U.S. Treasuries fell and stocks rose as the markets pared some of the moves in the opposite directions seen yesterday. 10-year Treasury note fell 15/32 to 103-04/32 for a yield of 4.62%. 30-year bond tumbled 27/32 to 104-24/32 for a yield of 4.22%.

Some are speculating that the Federal Reserve may announce a rate cut on Tuesday. The US dollar went from nearly challenging its all-time low mid-July to rallying 13% over 80 today.

This has occurred with no back drop of interest rate increases, in an environment of poor US economic data, falling US bond yields making them less attractive to foreign investors, record US budget deficits and an unprecedented potentially a multi-trillion dollar bailout of Fannie Mae and Freddie Mac.

With the US dollar comfortably out of danger of going into a currency crisis, the stage now has been set that an interest rate cut won't devastate the currency.

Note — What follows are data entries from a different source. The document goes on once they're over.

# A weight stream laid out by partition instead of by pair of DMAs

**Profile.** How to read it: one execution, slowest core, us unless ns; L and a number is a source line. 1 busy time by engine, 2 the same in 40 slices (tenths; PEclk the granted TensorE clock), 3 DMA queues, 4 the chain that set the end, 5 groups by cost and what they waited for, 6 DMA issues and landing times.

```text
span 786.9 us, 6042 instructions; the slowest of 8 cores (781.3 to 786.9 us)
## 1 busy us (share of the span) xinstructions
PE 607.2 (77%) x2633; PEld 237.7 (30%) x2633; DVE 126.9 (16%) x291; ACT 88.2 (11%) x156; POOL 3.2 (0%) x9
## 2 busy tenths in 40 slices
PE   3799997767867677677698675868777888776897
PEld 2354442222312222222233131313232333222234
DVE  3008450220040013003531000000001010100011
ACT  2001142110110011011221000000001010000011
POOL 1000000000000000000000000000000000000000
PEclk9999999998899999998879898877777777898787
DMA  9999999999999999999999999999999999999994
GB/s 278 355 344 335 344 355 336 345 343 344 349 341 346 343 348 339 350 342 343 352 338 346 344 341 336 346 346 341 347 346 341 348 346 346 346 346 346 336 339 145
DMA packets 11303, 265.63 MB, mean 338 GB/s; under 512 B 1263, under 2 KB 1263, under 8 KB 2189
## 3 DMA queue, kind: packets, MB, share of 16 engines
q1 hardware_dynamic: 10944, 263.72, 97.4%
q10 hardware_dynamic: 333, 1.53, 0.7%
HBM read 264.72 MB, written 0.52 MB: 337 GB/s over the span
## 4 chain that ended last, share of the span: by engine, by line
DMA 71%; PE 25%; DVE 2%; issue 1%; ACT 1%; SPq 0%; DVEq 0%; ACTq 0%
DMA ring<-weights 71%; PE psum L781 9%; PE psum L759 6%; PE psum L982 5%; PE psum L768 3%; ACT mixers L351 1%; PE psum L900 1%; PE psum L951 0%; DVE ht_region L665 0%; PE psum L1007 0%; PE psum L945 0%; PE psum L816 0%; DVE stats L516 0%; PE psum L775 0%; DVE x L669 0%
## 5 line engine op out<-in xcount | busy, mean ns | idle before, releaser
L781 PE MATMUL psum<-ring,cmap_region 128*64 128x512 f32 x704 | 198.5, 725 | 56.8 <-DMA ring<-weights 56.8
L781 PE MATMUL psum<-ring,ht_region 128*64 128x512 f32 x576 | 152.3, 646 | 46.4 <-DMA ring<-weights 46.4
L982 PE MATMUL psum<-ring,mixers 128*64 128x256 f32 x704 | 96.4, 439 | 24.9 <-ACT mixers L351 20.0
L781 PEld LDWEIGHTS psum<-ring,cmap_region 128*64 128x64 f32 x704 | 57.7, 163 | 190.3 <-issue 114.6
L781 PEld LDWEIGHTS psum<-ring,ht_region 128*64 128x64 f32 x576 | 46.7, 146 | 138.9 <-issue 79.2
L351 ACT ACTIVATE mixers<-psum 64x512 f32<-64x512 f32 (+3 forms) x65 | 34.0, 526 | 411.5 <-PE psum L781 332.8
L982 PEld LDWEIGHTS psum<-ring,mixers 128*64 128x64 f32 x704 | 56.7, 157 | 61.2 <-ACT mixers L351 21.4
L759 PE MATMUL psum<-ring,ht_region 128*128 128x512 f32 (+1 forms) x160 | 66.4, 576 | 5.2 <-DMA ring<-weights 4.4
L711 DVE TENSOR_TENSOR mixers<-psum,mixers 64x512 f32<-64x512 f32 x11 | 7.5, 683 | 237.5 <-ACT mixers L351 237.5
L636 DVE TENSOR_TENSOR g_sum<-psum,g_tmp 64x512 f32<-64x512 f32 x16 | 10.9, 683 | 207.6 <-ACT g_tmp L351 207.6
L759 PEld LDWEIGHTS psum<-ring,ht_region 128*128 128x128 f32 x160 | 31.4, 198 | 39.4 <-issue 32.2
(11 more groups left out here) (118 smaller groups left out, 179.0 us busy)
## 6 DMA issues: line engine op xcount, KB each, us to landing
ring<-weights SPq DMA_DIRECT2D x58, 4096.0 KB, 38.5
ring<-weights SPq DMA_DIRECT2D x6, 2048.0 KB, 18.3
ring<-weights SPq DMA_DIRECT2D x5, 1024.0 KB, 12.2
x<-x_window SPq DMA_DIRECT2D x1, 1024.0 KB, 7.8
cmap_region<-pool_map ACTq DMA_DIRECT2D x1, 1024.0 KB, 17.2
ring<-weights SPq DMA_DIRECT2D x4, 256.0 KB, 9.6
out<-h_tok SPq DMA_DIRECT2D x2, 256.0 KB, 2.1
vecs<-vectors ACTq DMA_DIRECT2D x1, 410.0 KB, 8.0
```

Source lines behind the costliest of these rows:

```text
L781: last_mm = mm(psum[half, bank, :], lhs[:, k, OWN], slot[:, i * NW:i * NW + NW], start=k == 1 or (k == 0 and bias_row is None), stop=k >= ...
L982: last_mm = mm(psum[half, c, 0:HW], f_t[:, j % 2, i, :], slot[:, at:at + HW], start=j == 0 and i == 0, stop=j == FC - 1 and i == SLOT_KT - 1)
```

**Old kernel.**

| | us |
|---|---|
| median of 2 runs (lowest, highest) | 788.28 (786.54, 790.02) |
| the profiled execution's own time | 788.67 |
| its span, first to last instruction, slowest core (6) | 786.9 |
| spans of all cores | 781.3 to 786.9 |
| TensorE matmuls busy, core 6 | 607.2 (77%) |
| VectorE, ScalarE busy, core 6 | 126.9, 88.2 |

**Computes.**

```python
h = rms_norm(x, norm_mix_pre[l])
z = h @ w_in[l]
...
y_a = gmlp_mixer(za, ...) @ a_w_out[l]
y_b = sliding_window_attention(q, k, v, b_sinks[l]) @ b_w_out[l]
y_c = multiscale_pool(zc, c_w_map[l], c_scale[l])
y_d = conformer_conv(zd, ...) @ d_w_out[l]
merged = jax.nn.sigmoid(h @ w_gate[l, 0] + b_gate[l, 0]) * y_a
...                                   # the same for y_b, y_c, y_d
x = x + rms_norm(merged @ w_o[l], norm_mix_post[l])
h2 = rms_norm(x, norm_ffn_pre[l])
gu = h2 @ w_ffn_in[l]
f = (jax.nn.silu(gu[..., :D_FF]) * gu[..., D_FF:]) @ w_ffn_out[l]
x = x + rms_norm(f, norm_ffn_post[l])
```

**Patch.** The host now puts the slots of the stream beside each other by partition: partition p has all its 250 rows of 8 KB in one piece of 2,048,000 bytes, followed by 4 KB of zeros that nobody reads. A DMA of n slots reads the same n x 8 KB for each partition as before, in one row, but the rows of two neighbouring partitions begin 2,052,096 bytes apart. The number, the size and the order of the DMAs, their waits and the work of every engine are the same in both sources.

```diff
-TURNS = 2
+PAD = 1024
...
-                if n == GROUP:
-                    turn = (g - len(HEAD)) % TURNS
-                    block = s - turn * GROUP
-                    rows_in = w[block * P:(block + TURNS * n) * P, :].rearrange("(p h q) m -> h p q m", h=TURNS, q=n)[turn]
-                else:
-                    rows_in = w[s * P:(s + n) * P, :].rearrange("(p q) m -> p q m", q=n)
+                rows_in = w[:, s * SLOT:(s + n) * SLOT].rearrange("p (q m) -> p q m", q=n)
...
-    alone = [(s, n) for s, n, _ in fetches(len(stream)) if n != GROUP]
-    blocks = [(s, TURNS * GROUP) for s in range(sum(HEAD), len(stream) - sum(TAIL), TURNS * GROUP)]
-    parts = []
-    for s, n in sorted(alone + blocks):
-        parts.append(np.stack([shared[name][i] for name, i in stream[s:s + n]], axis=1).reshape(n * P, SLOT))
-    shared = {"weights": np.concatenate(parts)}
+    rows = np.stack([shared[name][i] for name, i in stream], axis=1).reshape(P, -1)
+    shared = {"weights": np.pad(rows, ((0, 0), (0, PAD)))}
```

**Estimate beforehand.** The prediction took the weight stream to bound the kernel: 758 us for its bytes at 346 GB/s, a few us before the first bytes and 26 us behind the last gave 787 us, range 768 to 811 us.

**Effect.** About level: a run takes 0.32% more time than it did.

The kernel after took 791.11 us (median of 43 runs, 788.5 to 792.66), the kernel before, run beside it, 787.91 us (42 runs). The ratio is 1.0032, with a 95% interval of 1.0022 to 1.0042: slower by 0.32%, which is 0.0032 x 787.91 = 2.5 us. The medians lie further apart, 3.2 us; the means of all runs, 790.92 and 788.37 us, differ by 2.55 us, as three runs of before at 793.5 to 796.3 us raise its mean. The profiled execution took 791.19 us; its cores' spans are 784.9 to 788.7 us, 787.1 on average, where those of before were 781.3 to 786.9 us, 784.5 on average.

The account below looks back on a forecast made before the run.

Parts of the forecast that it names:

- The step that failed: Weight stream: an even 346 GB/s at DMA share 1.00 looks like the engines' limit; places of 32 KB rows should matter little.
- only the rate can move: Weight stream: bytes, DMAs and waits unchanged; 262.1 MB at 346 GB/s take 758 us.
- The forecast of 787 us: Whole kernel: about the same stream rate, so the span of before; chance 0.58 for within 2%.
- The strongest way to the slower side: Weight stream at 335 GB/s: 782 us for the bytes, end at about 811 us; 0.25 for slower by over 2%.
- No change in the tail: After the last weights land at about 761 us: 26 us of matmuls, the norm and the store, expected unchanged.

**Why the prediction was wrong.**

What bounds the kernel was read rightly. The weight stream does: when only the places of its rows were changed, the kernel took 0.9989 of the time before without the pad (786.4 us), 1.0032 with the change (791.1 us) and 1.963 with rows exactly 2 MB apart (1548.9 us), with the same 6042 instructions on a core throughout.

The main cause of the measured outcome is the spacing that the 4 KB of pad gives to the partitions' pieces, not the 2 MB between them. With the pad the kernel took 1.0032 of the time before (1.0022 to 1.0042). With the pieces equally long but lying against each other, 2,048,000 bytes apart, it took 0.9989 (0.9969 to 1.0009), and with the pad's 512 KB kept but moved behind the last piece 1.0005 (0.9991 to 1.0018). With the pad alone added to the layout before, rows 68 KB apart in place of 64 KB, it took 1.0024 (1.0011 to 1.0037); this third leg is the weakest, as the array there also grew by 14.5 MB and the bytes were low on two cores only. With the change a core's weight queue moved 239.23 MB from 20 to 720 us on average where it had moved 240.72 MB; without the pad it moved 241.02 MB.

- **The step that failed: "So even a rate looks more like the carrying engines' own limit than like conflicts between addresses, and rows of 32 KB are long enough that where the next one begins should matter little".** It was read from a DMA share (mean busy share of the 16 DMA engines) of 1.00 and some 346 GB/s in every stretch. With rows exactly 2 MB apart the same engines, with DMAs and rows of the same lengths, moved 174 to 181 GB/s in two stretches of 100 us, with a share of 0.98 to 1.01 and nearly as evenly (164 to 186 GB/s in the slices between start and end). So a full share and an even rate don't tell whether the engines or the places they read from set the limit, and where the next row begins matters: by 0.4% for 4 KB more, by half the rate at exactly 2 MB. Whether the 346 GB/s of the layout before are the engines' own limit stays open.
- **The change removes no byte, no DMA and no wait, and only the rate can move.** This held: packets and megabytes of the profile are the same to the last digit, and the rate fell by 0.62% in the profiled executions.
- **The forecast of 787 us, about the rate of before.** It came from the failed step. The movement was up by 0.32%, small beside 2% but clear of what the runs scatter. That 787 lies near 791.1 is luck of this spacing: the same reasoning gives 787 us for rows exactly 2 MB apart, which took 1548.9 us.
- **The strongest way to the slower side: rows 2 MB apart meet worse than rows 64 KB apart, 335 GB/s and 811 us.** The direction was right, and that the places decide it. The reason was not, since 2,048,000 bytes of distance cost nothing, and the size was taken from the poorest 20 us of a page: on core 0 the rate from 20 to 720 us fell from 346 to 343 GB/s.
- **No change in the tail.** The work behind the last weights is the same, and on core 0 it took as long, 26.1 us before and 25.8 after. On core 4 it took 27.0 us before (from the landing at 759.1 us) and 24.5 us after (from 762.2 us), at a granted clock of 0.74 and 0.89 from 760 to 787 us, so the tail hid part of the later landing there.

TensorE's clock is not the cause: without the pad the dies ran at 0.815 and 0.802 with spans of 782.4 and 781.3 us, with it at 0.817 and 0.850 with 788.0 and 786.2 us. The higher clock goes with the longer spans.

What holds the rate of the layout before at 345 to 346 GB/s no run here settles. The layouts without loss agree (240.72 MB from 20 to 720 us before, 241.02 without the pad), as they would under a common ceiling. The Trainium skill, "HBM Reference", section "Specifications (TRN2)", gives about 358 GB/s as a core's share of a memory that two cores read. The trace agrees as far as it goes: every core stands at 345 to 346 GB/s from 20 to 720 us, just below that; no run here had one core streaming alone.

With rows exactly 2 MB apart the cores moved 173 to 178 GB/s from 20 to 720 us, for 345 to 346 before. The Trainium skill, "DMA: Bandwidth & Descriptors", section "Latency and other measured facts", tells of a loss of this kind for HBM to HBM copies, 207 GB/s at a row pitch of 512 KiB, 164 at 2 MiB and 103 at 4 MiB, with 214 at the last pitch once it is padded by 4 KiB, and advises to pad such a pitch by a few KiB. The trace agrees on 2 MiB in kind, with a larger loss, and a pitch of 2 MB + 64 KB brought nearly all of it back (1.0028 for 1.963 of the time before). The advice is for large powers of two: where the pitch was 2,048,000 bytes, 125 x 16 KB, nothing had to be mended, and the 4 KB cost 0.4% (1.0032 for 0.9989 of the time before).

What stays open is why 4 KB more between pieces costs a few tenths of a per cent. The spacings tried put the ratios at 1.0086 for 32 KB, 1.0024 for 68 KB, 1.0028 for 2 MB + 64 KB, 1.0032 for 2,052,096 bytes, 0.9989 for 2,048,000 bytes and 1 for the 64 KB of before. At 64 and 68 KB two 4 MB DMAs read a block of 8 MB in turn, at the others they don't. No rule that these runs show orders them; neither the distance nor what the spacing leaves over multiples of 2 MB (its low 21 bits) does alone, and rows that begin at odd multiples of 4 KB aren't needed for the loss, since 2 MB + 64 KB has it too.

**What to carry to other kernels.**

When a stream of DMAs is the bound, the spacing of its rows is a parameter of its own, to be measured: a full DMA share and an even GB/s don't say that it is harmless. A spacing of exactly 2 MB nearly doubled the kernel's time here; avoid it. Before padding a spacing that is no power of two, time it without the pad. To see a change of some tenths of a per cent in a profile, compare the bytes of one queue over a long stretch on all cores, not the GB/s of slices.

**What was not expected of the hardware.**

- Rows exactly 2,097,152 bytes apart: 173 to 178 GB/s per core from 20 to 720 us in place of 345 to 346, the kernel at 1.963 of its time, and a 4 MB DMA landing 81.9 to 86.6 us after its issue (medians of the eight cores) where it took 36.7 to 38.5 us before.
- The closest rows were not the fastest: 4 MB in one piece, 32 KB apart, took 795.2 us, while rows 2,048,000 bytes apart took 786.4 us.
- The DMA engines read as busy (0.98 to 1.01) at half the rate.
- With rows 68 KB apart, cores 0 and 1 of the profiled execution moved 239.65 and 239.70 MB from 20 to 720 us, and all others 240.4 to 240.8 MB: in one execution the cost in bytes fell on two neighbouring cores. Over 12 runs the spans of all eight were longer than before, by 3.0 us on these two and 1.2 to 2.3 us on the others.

Click to see the U.S. Dollar chart:
http://stockcharts.com/h-sc/ui?s=$USD&p=D&yr=0&mn=8&dy=0&id=p06475580727&a=112138636&listNum=3

In the UK, stocks extended losses Thursday after Bank of England policymaker David Blanchflower said there would be a deeper than forecast decline in the British economy and front-loaded rises in unemployment. However, on Friday, we saw the Sterling rally on UK rate view boosts and stock shares rise.

The Nikkei 225 Stock Average ended lower at 12,214.76. The benchmark Shanghai Composite Index fell to close at a 21-month low of 2,079.67, led by financial stocks after U.S. investment bank Lehman Brothers unveiled a restructuring plan following a $3.9 billion loss in the third quarter.

The Hang Seng China Enterprises index was down at 19,352.90 its lowest close since April 10, 2007. INDIA the 30-share benchmark Sensitive Index of the Bombay Stock Exchange lost another 323.48 points to close at 14,000.81.

The financial markets appear to be digesting the government's plan to take over Fannie Mae and Freddie Mac and Lehman's failed talks with a prospective buyer.

Elsewhere, crude oil and gold futures fell amid further strength in the greenback, but rose based on storm fears. All energy sector shares also gained. BP was up 0.4 percent, while Total rose 0.6 percent. Shares in Britain's BG Group and Spain's Repsol were up 4.6 and 0.4 percent respectively after Petrobras said the Iara oil field in Brazil could hold 3-4 billion barrels of recoverable reserves.



Market Outlook:
Get Ready for a Second-Half Squeeze

The U.S. economy has held up so far this year despite terrible conditions, but the rest of 2008 will be even tougher as businesses and consumers tighten their belts even further.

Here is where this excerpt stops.